Amy Nicholson In the opening sequence of Sophie Hyde’s riveting “Good Luck to You, Leo Grande,” a suave young man (Daryl McCormack) steps out of an ice cream parlor, catches a mint candy in his mouth, and swings around a street pole like a hipster Gene Kelly.
The Irishman is confidently cool — and not quite himself. He’s getting into character as Leo Grande, a charming sex worker who sells the Leo Grande Fantasy: a “service,” he calls it, where he gives paying customers exactly what they need, be it physical release, conversation or, for one client, dressing like a cat.

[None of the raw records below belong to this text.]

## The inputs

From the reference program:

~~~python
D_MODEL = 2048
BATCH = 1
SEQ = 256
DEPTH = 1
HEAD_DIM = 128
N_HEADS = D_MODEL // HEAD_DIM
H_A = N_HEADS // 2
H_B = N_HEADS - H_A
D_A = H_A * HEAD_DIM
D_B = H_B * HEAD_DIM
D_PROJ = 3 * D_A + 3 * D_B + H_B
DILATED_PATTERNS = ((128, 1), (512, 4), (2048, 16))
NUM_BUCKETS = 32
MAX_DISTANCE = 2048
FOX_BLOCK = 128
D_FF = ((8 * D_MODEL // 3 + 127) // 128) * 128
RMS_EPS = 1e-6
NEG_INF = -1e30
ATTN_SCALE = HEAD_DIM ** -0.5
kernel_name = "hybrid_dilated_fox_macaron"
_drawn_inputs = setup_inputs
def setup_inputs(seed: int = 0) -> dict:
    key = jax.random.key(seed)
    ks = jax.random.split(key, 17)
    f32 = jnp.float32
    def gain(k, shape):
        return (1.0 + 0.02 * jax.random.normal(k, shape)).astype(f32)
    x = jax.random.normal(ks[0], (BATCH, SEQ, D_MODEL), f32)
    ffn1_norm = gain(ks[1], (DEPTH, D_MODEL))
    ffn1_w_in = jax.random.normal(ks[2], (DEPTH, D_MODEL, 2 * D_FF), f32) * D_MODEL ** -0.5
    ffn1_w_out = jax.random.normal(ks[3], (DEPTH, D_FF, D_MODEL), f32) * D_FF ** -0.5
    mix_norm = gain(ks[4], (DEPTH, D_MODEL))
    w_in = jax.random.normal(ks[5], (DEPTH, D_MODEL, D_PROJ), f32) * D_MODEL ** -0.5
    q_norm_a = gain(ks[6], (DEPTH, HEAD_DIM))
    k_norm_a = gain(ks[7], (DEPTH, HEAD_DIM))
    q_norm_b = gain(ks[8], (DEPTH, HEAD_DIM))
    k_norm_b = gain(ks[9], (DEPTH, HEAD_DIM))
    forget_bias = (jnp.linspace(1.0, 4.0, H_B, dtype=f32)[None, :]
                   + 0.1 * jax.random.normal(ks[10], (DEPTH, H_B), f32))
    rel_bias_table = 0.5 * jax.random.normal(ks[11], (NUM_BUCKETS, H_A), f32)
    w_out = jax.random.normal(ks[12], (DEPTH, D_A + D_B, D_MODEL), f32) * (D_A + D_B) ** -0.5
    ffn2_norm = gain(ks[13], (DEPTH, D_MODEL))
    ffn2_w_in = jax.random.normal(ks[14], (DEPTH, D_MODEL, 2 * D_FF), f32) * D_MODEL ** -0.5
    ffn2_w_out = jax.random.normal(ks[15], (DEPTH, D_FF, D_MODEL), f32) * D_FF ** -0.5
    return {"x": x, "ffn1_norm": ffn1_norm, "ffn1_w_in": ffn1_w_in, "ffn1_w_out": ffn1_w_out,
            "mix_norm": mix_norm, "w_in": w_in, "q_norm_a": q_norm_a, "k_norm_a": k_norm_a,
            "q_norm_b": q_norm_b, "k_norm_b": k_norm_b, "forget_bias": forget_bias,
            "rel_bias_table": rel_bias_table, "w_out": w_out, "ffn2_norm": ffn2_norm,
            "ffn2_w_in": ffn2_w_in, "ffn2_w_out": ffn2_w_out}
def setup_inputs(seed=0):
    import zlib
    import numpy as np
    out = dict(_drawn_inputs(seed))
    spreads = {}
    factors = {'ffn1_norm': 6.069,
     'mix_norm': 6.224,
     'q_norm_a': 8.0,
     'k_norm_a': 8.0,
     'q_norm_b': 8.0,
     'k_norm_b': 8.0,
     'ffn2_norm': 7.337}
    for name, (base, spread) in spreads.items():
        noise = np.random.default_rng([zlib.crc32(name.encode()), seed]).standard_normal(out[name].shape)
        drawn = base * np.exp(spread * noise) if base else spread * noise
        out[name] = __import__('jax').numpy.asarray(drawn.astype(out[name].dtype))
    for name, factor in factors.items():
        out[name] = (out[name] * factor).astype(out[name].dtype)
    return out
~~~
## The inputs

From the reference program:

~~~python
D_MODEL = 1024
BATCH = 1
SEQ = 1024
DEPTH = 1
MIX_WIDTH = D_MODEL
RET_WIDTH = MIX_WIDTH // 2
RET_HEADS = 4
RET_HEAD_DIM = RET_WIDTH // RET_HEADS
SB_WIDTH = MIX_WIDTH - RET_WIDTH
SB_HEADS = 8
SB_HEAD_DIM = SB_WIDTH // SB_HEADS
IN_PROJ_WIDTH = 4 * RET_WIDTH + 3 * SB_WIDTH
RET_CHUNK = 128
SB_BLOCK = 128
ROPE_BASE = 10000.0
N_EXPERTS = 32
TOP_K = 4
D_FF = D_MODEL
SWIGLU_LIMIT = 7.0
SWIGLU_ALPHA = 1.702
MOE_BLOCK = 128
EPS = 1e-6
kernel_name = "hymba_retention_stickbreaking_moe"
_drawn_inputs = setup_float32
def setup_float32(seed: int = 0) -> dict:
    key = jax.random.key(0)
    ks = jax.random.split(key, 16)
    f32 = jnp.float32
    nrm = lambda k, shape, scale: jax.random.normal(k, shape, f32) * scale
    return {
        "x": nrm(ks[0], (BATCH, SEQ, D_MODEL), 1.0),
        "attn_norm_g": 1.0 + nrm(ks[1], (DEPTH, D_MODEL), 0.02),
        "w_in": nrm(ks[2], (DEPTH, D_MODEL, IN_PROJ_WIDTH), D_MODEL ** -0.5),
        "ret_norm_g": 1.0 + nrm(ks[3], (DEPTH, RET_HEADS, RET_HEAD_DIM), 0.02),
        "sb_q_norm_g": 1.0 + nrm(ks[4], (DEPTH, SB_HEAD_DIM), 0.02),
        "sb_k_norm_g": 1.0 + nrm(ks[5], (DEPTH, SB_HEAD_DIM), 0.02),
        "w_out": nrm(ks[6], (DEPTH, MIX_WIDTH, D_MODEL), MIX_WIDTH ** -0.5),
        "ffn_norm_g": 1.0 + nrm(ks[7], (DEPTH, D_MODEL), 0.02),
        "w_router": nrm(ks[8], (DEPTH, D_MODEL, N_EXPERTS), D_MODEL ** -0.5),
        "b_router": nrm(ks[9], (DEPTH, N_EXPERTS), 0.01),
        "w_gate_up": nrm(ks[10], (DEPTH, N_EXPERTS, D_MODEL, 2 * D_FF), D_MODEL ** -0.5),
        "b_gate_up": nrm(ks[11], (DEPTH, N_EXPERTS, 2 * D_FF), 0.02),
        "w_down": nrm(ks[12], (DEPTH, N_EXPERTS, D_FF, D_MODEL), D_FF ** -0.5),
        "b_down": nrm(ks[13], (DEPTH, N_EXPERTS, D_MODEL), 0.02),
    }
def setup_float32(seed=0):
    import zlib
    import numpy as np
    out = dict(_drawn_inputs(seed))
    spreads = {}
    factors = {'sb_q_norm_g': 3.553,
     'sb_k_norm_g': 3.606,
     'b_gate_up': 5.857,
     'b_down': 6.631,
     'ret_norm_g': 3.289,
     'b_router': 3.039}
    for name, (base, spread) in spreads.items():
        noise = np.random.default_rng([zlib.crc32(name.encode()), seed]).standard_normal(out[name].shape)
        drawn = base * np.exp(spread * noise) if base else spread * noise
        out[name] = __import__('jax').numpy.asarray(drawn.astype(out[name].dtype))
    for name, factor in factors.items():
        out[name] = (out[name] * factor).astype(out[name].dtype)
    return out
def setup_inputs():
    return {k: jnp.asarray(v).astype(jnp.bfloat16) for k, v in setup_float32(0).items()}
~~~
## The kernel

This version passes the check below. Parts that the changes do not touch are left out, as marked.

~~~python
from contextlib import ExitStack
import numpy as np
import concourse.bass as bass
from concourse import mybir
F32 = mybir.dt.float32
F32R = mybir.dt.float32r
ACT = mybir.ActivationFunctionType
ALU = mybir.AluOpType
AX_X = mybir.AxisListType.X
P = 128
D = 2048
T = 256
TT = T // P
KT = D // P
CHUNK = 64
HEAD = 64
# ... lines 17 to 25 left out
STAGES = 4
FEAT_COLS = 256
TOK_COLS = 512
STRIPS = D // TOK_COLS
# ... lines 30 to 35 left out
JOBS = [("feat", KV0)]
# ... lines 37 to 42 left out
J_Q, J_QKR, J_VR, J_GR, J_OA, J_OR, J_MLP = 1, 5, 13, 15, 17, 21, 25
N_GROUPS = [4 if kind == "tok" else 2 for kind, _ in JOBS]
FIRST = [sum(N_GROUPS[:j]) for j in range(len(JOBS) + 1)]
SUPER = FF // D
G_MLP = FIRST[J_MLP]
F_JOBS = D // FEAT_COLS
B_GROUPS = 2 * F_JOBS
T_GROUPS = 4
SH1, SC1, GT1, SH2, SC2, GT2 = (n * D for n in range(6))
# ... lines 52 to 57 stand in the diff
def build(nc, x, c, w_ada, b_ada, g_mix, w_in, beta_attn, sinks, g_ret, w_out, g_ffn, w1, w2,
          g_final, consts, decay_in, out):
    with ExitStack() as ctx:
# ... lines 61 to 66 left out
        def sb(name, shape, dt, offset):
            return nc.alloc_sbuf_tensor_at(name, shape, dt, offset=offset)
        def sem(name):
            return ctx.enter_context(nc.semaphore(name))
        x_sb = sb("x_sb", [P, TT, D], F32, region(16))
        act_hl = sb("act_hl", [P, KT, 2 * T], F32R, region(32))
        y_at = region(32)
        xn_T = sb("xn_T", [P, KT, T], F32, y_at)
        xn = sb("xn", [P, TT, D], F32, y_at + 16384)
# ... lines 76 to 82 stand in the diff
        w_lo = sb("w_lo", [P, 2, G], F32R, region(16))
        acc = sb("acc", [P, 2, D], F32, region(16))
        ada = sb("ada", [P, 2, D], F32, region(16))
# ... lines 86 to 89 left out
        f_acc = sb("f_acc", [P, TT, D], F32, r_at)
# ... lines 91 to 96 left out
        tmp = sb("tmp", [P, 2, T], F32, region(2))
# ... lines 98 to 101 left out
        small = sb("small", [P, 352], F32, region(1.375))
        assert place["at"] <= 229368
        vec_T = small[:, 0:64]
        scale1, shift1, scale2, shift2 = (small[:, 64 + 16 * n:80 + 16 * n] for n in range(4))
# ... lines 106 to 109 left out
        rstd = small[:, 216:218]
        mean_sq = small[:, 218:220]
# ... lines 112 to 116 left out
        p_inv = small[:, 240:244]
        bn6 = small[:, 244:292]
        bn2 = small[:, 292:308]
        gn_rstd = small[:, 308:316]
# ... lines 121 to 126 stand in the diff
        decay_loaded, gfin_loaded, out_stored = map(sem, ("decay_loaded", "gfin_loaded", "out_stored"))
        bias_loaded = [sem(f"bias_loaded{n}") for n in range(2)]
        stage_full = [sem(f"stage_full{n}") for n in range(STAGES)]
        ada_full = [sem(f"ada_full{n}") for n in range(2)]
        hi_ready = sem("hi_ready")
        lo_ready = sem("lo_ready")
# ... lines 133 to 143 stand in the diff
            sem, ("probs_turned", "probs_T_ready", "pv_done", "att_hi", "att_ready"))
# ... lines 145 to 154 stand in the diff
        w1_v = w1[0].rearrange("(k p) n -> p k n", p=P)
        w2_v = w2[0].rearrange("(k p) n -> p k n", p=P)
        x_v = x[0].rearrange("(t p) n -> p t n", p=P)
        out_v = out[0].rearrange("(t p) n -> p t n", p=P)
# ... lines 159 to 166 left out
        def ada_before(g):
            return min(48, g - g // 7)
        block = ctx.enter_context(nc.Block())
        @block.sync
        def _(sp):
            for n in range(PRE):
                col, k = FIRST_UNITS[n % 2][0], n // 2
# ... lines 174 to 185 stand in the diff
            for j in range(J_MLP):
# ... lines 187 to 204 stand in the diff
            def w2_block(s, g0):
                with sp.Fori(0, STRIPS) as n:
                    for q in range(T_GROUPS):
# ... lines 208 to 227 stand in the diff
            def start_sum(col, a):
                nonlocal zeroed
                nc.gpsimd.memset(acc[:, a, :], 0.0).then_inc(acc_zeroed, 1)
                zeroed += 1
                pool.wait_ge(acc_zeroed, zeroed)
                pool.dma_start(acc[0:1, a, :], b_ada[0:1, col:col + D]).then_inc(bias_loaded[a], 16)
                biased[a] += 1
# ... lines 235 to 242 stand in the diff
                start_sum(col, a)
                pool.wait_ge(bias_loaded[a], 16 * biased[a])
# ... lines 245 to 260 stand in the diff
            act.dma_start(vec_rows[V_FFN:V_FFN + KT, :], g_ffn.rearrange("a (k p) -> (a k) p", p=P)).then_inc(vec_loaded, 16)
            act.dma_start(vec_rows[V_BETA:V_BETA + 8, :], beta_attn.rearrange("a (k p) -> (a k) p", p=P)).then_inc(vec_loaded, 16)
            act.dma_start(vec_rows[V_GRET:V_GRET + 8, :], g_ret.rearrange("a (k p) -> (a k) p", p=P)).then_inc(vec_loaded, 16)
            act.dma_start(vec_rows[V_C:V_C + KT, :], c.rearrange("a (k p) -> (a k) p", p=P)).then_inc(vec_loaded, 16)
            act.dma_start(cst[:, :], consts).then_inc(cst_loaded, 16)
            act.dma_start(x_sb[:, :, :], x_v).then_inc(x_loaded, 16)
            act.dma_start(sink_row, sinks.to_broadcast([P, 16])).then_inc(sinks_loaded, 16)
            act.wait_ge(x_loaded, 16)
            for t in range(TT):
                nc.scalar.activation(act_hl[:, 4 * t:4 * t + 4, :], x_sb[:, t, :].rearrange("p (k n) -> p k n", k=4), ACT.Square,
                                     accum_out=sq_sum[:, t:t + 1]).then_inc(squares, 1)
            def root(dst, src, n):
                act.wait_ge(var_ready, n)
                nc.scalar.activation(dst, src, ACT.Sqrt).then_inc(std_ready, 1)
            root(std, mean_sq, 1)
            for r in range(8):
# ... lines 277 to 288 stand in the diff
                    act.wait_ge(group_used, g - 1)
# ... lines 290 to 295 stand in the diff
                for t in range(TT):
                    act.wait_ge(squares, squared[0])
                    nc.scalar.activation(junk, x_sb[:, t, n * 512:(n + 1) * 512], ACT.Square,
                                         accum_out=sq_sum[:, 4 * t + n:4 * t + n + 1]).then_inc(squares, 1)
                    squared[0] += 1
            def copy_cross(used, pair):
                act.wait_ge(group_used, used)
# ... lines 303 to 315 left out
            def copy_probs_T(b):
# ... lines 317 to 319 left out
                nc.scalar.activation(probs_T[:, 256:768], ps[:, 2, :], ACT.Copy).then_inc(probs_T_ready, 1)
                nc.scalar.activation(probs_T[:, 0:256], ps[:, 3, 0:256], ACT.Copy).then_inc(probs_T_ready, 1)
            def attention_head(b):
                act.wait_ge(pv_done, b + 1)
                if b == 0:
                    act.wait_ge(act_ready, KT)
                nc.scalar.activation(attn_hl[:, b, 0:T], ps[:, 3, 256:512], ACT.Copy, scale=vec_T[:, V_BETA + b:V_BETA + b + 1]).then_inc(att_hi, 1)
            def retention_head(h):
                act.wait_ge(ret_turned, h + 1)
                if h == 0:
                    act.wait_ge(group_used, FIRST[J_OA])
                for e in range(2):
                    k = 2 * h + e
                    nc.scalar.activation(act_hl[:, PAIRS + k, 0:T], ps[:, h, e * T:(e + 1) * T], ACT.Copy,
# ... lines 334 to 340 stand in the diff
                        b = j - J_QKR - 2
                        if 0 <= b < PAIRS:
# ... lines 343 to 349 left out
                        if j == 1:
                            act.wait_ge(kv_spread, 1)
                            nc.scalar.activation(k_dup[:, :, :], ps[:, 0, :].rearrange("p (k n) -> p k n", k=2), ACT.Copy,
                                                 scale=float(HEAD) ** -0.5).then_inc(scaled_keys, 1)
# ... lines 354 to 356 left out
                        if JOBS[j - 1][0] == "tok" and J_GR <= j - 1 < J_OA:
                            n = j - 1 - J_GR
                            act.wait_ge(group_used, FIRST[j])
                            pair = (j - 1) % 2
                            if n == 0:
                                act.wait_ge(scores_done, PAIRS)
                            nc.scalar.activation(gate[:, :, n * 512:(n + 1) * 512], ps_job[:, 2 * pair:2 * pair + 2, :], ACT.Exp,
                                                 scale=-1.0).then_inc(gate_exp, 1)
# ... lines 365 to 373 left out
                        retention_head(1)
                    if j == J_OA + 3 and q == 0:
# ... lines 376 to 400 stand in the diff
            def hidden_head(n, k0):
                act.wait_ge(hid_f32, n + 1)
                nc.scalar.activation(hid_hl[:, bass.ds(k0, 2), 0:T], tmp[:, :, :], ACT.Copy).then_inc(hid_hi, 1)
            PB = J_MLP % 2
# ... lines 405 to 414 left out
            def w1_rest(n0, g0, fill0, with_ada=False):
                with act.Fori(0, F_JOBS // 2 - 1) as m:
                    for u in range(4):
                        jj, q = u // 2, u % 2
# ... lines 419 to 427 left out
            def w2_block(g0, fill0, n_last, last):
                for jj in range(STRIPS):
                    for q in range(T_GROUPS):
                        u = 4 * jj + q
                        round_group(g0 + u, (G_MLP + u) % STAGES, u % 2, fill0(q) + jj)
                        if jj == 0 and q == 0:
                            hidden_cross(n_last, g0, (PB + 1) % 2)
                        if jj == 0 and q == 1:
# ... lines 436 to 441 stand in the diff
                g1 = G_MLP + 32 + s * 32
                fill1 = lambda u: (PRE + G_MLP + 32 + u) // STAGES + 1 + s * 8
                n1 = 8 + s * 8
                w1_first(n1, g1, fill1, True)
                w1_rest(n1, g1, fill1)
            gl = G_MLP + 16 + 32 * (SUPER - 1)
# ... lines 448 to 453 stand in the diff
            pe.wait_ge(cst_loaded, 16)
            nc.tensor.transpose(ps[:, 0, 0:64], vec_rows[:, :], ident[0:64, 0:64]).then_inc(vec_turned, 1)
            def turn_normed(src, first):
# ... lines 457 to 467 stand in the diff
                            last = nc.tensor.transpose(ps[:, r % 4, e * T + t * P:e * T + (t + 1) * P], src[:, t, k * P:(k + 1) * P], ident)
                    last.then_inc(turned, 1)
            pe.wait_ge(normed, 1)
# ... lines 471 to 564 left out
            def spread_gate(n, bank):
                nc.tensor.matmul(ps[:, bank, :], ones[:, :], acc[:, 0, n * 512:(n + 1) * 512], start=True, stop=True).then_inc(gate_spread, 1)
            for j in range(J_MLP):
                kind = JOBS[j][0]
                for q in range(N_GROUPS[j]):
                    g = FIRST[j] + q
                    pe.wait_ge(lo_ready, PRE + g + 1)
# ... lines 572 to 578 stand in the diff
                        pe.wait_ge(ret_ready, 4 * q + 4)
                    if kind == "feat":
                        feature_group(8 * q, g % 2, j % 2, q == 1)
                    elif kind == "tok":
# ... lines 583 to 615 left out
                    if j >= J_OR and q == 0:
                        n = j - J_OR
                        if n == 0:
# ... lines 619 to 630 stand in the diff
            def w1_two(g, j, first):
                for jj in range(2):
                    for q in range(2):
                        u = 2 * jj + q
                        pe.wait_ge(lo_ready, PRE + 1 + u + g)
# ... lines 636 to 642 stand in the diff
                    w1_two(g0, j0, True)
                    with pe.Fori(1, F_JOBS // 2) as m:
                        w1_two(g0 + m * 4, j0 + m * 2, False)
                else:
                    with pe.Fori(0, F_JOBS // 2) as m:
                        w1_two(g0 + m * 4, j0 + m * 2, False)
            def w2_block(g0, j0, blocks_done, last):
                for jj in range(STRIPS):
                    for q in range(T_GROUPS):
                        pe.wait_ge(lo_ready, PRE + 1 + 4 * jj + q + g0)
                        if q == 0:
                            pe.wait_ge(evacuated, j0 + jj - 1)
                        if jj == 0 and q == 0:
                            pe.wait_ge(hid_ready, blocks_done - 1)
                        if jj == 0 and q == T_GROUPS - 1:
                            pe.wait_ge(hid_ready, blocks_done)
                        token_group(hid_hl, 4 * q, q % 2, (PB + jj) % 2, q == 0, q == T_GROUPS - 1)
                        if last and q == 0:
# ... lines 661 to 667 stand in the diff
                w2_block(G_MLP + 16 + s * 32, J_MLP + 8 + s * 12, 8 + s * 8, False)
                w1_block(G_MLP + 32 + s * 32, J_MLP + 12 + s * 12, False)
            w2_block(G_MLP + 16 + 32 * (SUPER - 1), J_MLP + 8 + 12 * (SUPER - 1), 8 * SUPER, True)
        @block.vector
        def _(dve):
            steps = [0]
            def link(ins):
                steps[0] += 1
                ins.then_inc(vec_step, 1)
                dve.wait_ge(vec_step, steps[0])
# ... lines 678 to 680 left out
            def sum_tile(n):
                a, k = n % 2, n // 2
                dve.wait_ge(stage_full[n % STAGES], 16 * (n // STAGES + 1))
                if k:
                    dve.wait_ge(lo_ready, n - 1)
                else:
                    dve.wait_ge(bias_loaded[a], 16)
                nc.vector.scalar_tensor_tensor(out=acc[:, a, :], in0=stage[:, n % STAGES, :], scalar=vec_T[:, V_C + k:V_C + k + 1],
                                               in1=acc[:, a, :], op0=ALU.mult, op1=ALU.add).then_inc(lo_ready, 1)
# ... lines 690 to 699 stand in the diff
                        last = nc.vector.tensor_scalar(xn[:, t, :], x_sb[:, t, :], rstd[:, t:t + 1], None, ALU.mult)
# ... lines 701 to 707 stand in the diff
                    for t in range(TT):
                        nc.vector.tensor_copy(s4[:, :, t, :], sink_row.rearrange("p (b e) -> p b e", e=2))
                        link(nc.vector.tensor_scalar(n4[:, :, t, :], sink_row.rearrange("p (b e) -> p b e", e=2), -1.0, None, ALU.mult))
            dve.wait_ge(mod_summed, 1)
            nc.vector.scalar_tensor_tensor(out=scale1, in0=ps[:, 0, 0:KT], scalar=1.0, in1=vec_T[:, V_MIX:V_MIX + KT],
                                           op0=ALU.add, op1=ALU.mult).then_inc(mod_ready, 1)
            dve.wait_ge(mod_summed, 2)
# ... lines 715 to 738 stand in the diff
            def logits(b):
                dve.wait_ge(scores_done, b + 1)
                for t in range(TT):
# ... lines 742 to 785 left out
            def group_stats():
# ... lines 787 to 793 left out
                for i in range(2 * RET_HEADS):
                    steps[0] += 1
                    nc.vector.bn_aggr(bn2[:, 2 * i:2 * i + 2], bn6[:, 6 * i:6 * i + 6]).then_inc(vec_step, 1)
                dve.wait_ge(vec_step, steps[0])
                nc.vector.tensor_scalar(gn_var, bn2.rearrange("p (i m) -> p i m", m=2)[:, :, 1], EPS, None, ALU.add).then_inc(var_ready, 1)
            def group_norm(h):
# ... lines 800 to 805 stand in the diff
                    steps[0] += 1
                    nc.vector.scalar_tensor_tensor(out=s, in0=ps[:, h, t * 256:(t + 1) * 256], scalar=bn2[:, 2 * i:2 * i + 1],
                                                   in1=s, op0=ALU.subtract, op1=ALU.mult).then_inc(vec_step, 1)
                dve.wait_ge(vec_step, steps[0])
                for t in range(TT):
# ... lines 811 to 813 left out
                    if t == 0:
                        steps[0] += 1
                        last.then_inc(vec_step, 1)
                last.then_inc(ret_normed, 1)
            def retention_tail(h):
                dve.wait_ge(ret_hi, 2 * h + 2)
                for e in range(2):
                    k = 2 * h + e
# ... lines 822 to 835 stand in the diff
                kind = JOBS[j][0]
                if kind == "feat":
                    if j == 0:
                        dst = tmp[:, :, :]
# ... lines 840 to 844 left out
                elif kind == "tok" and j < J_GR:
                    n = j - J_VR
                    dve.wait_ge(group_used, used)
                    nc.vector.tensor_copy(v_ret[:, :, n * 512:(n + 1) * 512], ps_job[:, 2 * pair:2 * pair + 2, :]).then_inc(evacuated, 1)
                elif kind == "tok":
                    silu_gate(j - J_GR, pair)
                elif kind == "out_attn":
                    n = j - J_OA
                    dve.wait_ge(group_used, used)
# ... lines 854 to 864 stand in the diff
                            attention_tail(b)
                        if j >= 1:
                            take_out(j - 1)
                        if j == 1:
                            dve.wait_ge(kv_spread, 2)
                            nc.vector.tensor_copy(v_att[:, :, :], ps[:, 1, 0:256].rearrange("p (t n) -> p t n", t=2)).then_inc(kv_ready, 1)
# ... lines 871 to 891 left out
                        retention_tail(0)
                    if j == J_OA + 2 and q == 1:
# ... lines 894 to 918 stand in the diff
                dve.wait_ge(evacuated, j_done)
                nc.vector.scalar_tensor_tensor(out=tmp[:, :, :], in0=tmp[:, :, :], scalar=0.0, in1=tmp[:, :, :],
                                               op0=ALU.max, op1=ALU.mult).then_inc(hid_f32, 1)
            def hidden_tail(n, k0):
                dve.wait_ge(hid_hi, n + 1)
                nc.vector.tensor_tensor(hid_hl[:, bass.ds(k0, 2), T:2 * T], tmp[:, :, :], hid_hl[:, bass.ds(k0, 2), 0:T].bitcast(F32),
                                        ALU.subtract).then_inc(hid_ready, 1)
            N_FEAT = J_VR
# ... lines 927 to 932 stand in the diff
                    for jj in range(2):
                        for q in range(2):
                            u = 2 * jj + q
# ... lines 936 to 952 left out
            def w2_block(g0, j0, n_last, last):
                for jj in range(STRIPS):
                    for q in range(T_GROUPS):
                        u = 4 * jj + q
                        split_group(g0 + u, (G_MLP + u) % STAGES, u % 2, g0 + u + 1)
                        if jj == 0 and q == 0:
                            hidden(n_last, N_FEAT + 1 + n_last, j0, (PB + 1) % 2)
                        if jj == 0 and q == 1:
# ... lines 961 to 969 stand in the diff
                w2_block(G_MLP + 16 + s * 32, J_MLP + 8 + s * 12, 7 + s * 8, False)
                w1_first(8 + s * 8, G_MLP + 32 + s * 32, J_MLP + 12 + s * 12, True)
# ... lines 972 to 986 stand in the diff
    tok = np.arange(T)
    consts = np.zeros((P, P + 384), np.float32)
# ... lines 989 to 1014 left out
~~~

But Katy Brand’s screenplay is only focused on Leo’s interactions with one customer: Nancy (Emma Thompson), a widowed religious studies teacher pacing a blandly attractive hotel room, panicked that she’s made a mistake.
What’s her fantasy, Leo asks. Nancy chokes on her own desires. “To have sex? Tonight? With you? Do you mind?” The set-up of this intimate talkie sounds like middle-aged wish fulfillment — “How Teach Got Her Groove Back” — with Nancy checking off her handwritten list of erotic firsts courtesy of a kind and generous twenty-something she calls a “sexual saint.” (She even pinches Leo’s arm to prove he’s real.) But Hyde’s insight is that Leo isn’t real.